Порой я гадаю: могло ли все произойти иначе, если бы Мала избрал предметом своей любви какую-то другую женщину? Вероятно, так или иначе, каков бы ни был его выбор, все равно он ухитрился бы, не желая того, воспламенить жгучую зависть в сердце друга. Наверное, так бы оно и было, но все же ума не приложу, как зависть могла так скоро перерасти в столь страстную любовь? Ибо именно такова была грядущая трагедия, и она состояла не в том, что Мала полюбил прекрасную Белу, а твой отец, руководимый одной лишь только завистью, был готов помешать другу заключить в объятия эту изумительную красавицу, — о нет! Дело было в том, что твой отец тоже полюбил ее!

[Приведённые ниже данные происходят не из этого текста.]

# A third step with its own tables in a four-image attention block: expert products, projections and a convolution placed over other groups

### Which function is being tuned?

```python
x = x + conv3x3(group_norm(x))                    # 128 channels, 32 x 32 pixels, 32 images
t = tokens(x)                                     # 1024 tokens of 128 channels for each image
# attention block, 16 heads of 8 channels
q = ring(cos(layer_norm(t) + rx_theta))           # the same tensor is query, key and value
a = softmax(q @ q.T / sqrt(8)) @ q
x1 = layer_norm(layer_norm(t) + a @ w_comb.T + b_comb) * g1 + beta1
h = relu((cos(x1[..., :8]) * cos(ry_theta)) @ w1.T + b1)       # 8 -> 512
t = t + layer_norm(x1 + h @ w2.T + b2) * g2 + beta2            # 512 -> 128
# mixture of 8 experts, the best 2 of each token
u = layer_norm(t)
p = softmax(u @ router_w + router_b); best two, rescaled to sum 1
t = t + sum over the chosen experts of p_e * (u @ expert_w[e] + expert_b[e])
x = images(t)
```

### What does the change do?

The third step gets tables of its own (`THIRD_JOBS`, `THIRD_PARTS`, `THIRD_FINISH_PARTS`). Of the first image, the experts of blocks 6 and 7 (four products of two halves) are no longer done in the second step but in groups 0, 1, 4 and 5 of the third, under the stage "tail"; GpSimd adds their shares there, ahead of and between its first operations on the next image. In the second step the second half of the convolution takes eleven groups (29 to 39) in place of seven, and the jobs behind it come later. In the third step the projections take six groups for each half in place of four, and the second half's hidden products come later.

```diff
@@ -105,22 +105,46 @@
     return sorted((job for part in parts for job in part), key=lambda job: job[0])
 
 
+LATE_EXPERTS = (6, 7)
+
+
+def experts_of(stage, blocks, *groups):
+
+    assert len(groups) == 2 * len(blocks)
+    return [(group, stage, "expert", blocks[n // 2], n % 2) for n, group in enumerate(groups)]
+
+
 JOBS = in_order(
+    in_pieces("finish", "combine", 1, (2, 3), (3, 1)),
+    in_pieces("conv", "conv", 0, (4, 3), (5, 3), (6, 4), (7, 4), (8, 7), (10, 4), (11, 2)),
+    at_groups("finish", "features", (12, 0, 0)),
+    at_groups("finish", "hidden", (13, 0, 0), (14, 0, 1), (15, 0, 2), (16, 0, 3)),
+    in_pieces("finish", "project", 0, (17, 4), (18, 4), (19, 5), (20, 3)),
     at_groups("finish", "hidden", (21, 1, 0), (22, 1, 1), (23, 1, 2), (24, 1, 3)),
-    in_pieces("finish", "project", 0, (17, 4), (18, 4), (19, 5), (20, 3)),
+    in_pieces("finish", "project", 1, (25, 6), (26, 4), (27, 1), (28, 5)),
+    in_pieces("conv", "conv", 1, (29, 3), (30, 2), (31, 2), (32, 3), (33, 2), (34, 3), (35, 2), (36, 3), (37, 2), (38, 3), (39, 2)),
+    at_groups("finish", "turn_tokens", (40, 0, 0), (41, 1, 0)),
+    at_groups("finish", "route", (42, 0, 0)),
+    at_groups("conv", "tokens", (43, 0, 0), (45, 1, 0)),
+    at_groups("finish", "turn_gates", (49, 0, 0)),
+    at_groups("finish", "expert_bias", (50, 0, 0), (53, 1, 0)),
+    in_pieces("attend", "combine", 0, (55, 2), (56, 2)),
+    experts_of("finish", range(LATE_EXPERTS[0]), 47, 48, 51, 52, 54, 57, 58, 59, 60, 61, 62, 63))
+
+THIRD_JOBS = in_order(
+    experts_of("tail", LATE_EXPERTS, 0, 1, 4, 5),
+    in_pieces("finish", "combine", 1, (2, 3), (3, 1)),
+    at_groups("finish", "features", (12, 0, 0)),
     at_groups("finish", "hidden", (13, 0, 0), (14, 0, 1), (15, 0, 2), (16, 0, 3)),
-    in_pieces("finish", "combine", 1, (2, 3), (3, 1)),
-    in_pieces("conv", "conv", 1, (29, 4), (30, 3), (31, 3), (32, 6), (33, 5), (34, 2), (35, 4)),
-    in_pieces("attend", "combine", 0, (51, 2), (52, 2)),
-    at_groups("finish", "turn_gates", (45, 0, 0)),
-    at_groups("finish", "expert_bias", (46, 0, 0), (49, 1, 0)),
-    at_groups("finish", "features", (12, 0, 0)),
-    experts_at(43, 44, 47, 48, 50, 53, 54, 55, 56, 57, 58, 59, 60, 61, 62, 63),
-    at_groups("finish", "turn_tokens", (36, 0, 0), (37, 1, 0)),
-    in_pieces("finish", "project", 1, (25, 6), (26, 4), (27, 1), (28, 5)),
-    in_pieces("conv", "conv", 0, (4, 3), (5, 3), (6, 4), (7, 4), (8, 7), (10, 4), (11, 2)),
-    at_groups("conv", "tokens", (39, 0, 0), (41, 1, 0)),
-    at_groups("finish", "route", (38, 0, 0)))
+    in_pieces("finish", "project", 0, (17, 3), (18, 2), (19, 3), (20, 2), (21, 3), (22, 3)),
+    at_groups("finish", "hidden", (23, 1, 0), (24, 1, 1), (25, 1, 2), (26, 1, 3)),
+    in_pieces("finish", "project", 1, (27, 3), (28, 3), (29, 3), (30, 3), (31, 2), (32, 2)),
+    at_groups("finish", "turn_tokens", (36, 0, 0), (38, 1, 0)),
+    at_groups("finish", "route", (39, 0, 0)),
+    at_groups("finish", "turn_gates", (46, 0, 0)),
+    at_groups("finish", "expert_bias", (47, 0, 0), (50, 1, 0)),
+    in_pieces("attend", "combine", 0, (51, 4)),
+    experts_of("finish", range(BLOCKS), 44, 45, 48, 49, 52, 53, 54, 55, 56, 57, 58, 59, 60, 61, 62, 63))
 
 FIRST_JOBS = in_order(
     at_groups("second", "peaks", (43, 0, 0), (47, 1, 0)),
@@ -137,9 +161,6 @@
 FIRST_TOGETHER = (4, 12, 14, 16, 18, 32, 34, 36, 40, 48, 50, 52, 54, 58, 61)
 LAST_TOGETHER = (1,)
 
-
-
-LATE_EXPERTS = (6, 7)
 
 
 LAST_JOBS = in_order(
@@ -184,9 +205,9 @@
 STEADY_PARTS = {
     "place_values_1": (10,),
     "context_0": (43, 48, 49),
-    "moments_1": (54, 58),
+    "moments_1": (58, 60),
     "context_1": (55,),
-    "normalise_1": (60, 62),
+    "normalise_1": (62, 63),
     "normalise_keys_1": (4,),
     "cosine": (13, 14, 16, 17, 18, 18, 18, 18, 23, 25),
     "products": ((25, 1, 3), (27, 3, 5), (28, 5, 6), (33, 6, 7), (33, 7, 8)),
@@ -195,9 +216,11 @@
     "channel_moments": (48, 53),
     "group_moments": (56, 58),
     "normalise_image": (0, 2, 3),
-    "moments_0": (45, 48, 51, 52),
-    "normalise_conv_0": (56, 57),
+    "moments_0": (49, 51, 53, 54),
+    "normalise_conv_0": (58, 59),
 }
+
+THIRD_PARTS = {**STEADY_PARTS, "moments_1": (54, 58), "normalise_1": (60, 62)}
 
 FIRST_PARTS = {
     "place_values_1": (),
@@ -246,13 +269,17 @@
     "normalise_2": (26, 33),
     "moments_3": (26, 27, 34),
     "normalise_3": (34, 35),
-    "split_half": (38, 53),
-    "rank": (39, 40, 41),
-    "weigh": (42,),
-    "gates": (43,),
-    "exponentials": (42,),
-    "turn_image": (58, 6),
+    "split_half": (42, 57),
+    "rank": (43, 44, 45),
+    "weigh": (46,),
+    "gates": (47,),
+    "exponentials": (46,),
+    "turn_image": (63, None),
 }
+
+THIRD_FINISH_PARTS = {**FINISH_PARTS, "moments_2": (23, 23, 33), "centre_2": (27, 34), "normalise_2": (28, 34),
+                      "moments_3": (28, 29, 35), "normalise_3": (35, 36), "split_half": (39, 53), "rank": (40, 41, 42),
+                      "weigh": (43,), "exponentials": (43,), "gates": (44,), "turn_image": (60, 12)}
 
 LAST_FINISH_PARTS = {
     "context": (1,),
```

Все, что случилось потом, стало придворной легендой — одной из самых горьких и самых печальных наших легенд. В «Книге изречений Имраля» написано: «Что ярче горит — то скорее сгорает», но кто бы мог предположить, что Мала столь скоро и неожиданно впадет в немилость? Столица Унанга была потрясена. Подумать только: господин Малагон, народный герой, на самом деле оказался изменником, лазутчиком уабинов! Откуда взялись свидетельства этой измены — это так и останется тайной. Но хватило того, что султан, твой дед, был в этом непоколебимо убежден.
До сего дня найдутся такие, кто станет качать головой при упоминании имени Малы. Такими людьми владеет изумление и печаль, и если к этим чувствам и примешиваются изменнические мысли, конечно же, вслух эти люди их ни за что не выскажут. Найдутся и другие — эти будут, распаляясь праведным гневом, на чем свет стоит ругать злобных уабинов, которые соблазнили и переманили на свою сторону такого благородного и преданного султану человека. Как бы то ни было, никто не припомнит более черной ночи на землях Унанга, чем та ночь, когда господина Малагона, закованного в кандалы, повели к Святилищу Пламени. И не было с тех пор более глубокого безмолвия, чем то, каким встретил народ появление султана, твоего деда, когда тот появился на вершине рубиновой лестницы, низко склонив голову, и объявил, что изменник дорогой ценой заплатил за свое предательство.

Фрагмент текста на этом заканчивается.